The female shark was caught and placed in the aquarium for medical care and observation last month after it was found disorientated in shallow waters.

However, environmental groups feel the time has now come for the Whale shark to be tagged and released " claiming that the aquarium does not have the appropriate CITES permission to keep it in captivity long-term.

The juvenile shark was reported to be fatigued and disorientated in shallow waters on the Arabian Gulf in September when, due concerns over rising sea temperatures and salinity, a decision was made to capture it.

The 4 metre (13 ft) long Whale shark, Rhincodon typus, was subsequently transported to the local aquarium and placed into an 11 million litre display tank where it could be monitored for 24 hours a day.

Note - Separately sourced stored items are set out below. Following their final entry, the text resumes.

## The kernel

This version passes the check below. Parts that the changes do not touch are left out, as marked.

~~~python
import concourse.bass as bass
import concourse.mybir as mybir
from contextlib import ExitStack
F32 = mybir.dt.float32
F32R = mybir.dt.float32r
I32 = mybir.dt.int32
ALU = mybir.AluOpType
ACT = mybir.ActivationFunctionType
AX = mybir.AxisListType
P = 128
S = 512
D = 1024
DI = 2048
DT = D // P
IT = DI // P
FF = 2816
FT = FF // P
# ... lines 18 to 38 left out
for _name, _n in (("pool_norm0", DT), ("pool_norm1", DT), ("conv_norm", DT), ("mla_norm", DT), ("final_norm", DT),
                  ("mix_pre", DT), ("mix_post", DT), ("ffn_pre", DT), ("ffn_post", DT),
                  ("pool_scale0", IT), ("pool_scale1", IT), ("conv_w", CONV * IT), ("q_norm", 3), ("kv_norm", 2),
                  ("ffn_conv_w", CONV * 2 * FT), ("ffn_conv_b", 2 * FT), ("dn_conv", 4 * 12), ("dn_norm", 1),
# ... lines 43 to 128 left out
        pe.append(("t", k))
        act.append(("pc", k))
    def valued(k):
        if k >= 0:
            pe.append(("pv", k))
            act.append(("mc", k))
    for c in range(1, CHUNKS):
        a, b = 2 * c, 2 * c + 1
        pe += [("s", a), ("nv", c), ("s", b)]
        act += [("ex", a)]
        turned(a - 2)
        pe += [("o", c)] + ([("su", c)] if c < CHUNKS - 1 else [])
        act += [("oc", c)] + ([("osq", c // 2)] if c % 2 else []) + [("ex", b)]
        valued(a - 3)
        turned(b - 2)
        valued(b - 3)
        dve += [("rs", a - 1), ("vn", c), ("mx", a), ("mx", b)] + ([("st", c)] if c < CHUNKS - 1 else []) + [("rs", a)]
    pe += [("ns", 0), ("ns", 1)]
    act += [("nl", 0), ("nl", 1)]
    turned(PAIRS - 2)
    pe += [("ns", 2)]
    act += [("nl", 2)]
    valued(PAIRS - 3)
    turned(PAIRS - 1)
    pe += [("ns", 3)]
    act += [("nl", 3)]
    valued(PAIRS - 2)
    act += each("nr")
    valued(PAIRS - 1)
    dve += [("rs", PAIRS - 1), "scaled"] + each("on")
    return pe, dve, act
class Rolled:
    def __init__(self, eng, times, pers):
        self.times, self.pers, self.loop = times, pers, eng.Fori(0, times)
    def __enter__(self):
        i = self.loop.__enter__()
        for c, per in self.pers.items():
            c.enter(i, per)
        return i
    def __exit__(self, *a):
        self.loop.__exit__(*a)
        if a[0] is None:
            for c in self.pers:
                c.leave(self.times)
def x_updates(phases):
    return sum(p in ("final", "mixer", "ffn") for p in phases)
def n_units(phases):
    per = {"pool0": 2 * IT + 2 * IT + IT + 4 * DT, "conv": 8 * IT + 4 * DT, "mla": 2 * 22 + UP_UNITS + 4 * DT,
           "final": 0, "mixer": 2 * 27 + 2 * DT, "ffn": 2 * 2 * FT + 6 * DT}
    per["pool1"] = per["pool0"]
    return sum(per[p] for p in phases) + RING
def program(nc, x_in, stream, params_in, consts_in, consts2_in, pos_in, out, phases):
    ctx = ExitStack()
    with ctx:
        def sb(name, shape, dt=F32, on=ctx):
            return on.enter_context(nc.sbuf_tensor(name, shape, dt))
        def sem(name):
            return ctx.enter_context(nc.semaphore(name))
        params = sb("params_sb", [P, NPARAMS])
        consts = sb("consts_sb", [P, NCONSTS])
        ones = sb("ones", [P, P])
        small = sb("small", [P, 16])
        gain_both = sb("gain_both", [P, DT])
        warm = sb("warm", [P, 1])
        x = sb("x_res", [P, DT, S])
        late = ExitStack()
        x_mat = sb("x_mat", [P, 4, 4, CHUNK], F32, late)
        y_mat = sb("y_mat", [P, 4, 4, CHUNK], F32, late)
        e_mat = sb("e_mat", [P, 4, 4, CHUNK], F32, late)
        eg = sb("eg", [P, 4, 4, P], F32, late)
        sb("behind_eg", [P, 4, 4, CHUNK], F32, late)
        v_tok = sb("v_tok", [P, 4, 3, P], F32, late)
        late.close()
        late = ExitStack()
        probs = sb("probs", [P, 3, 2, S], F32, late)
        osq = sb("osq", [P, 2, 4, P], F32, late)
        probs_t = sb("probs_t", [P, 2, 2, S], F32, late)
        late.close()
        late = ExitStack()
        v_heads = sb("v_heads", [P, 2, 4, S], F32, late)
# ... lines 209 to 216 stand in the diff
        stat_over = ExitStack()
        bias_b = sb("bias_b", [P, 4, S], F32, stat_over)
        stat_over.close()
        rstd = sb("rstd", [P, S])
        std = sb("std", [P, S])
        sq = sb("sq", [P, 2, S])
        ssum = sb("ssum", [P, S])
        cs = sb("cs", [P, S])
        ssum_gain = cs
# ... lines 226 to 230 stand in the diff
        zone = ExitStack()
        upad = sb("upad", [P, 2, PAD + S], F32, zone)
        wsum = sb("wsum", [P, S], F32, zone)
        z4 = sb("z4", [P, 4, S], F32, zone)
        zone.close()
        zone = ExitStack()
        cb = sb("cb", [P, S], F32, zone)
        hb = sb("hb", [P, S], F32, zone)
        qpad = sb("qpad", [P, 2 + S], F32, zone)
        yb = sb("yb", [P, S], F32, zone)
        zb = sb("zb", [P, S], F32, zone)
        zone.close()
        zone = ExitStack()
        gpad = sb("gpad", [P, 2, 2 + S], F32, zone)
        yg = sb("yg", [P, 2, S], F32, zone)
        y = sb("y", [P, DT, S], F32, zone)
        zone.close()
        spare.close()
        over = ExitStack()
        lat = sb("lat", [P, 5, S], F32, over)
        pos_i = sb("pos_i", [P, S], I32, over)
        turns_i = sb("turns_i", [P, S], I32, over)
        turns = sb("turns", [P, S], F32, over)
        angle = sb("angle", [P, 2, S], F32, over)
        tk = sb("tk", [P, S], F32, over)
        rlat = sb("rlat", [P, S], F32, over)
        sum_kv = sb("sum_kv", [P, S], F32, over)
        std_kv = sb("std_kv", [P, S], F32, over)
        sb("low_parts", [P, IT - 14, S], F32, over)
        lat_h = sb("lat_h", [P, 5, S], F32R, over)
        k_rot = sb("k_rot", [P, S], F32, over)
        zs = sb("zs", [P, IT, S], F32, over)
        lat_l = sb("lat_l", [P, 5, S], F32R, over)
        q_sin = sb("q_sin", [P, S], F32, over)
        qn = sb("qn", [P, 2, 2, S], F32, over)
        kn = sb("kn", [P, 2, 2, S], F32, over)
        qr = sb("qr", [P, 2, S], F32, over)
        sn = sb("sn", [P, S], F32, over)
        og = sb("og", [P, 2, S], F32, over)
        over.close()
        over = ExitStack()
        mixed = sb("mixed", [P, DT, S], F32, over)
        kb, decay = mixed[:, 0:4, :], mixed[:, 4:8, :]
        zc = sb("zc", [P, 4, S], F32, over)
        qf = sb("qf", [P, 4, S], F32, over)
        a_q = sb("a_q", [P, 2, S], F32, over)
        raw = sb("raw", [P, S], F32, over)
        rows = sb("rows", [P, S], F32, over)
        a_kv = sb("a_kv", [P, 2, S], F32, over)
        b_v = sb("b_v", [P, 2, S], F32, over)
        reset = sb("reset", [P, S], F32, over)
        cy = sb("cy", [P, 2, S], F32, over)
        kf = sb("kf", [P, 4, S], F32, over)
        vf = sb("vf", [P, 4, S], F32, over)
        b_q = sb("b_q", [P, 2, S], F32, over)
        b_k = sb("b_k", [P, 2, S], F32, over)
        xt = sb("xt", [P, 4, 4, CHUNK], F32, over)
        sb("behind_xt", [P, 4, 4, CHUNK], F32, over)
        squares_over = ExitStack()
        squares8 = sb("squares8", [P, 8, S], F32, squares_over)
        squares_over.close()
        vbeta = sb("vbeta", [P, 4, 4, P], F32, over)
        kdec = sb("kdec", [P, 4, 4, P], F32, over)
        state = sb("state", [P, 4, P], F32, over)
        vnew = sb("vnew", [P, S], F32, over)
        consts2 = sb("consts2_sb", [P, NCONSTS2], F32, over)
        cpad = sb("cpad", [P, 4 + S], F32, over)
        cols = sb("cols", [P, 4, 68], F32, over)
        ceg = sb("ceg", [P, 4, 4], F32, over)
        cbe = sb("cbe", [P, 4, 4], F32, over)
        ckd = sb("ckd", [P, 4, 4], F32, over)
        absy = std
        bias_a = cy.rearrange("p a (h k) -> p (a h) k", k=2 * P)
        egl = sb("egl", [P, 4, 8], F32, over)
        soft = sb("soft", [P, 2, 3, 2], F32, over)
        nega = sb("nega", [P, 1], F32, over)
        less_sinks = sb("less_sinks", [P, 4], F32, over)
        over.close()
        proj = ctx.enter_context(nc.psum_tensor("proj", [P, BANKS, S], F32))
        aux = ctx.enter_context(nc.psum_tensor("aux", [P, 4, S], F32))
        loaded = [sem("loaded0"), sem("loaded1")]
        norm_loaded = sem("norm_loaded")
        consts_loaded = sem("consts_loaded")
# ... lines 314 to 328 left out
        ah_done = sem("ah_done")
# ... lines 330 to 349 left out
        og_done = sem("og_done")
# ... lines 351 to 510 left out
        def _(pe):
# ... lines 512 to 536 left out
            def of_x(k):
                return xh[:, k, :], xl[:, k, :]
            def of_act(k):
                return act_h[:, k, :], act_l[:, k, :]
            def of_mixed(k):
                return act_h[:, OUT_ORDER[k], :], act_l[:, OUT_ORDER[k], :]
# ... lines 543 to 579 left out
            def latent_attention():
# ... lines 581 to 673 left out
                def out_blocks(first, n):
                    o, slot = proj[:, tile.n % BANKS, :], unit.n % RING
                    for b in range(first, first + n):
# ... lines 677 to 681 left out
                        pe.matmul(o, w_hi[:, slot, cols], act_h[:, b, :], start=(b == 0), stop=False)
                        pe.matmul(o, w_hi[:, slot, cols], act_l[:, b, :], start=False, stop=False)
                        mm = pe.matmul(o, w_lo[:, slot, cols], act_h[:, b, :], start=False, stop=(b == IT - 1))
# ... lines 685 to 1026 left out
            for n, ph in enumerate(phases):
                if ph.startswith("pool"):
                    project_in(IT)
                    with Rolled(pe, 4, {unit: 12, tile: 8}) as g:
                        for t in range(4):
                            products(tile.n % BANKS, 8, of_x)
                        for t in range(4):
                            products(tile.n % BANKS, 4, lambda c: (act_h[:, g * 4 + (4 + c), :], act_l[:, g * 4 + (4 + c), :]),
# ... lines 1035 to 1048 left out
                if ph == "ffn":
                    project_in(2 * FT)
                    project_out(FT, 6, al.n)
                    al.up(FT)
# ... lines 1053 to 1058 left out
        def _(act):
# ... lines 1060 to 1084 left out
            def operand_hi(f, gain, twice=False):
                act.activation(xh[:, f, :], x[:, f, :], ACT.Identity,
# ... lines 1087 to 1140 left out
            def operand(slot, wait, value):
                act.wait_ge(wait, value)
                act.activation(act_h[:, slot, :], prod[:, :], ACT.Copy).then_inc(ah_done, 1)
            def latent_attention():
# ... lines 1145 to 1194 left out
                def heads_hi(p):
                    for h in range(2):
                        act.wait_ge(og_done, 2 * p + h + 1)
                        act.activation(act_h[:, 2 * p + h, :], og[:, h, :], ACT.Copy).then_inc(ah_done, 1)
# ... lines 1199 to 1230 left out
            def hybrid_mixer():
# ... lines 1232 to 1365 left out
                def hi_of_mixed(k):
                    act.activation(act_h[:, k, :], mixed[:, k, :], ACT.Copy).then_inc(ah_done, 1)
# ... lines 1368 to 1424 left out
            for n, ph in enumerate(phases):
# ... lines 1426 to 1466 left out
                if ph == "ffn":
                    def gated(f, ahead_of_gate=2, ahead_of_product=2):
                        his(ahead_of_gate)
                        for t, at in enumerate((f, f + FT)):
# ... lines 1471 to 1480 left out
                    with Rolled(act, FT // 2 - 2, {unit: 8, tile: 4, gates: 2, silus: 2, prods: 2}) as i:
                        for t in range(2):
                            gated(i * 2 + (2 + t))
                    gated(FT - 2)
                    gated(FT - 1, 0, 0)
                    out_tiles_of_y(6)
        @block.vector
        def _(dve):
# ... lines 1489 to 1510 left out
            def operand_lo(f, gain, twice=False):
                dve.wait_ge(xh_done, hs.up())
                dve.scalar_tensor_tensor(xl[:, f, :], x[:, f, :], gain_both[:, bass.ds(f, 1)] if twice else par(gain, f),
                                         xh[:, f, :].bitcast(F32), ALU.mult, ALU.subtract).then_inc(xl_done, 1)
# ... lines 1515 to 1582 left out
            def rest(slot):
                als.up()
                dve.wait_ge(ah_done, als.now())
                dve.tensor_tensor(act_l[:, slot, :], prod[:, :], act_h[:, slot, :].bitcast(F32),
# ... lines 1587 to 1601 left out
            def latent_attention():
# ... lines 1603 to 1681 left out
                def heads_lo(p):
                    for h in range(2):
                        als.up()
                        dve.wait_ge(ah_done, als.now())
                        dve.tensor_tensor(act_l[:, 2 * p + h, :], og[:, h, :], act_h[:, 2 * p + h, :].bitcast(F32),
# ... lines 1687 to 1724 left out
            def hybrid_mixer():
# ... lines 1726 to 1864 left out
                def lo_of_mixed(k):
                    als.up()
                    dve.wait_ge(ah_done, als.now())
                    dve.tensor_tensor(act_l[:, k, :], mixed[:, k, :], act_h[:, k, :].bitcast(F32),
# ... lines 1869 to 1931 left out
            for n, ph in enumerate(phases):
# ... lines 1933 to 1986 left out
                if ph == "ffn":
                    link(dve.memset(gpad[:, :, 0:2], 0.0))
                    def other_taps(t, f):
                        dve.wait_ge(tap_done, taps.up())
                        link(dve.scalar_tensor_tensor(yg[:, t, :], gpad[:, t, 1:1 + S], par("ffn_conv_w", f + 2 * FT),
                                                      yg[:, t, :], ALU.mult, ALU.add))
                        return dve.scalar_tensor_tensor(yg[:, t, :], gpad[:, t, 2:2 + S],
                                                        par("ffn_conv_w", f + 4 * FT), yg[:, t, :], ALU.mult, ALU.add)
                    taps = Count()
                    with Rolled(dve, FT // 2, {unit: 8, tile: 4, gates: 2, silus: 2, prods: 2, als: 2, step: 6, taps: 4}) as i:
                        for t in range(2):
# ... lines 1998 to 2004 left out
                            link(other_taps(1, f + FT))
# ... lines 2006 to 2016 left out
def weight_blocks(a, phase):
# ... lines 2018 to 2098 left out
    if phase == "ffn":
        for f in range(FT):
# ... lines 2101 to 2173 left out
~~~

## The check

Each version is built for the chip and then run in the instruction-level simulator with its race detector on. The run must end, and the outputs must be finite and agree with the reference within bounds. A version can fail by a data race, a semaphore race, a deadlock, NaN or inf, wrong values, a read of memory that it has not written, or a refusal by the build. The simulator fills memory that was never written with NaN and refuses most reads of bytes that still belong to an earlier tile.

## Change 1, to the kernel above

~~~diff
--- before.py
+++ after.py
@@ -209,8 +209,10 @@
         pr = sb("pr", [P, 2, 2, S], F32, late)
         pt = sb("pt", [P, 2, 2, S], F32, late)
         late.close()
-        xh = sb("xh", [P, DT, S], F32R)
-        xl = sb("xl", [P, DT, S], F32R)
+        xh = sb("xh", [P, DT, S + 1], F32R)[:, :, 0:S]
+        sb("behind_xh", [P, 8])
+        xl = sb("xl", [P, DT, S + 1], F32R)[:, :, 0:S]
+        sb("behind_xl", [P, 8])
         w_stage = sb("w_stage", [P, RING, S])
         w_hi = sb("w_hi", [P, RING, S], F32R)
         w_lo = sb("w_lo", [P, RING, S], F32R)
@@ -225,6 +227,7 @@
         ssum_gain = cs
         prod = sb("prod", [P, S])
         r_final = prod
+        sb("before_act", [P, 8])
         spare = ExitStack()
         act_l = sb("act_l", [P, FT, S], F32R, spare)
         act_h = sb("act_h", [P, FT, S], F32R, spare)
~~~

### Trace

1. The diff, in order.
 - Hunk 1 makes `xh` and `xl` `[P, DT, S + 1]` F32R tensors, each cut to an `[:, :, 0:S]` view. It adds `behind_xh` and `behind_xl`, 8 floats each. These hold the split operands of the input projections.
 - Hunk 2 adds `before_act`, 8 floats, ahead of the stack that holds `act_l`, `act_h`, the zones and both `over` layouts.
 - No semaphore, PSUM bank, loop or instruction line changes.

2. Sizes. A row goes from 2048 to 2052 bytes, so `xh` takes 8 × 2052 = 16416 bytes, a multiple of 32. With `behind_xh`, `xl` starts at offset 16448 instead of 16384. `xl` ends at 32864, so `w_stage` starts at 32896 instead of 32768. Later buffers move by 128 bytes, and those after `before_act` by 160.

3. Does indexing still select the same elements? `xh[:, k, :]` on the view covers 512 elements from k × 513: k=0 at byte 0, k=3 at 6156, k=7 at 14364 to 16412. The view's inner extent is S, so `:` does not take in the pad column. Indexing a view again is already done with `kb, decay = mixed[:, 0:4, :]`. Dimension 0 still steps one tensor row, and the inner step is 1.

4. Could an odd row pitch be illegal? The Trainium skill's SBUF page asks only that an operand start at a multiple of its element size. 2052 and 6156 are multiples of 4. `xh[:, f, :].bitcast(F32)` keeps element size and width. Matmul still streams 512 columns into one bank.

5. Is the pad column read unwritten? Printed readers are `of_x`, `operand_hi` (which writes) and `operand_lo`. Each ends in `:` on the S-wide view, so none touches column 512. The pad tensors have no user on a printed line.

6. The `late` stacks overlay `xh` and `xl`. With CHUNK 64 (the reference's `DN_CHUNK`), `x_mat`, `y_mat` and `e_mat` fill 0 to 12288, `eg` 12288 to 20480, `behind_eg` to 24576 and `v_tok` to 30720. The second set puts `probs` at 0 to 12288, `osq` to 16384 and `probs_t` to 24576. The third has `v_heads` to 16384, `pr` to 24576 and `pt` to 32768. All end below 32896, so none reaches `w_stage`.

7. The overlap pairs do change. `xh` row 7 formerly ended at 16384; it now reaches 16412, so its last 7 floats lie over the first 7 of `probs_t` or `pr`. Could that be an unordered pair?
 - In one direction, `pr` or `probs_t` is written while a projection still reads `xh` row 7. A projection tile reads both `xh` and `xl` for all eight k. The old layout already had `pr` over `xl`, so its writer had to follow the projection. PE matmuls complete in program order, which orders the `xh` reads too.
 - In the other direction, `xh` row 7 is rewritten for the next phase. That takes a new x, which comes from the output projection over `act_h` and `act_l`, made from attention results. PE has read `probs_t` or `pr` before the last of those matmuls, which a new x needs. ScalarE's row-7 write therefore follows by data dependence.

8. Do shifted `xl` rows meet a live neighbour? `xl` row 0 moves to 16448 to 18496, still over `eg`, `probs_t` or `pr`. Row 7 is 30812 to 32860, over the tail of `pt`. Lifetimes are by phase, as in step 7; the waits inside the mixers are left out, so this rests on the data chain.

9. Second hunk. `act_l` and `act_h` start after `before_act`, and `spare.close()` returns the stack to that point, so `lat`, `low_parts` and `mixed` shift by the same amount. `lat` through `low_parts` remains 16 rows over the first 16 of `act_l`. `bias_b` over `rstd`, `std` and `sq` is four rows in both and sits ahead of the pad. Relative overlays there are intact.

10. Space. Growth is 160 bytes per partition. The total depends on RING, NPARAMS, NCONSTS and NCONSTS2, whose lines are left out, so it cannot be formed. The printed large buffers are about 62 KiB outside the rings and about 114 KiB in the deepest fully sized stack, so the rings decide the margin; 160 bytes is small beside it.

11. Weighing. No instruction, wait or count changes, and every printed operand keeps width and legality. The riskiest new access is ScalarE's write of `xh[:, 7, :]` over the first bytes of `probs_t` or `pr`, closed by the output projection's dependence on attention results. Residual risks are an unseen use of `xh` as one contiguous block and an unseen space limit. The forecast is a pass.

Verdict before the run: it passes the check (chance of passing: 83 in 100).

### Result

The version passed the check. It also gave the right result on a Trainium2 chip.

But, a month later, the shark has remained on display.

The Whale shark is there for medical care and observation and will be released, the Emirates Wildlife Society (EWS-WWF) told Dubai-based newspaper Gulf News in a statement.

The statement did however add that they do recommend the aquarium consider their rationale for keeping the creature longer than necessary, and release it back into its natural habitat without delay.

Whale sharks are listed as ~vulnerable on the IUCN red list, and are protected by the Convention for the International Trade of Endangered Species (CITES).

The Georgia Aquarium in Atlanta, USA, has previously had trouble keeping Whale sharks in captivity. In 2007, two of the aquariums six sharks died within five months of each other.

Mohammad Abdul Rahman Hassan, head of the marine environment and sanctuaries unit at Dubai Municipality, told Gulf News that they are investigating the situation, the facts are not clear.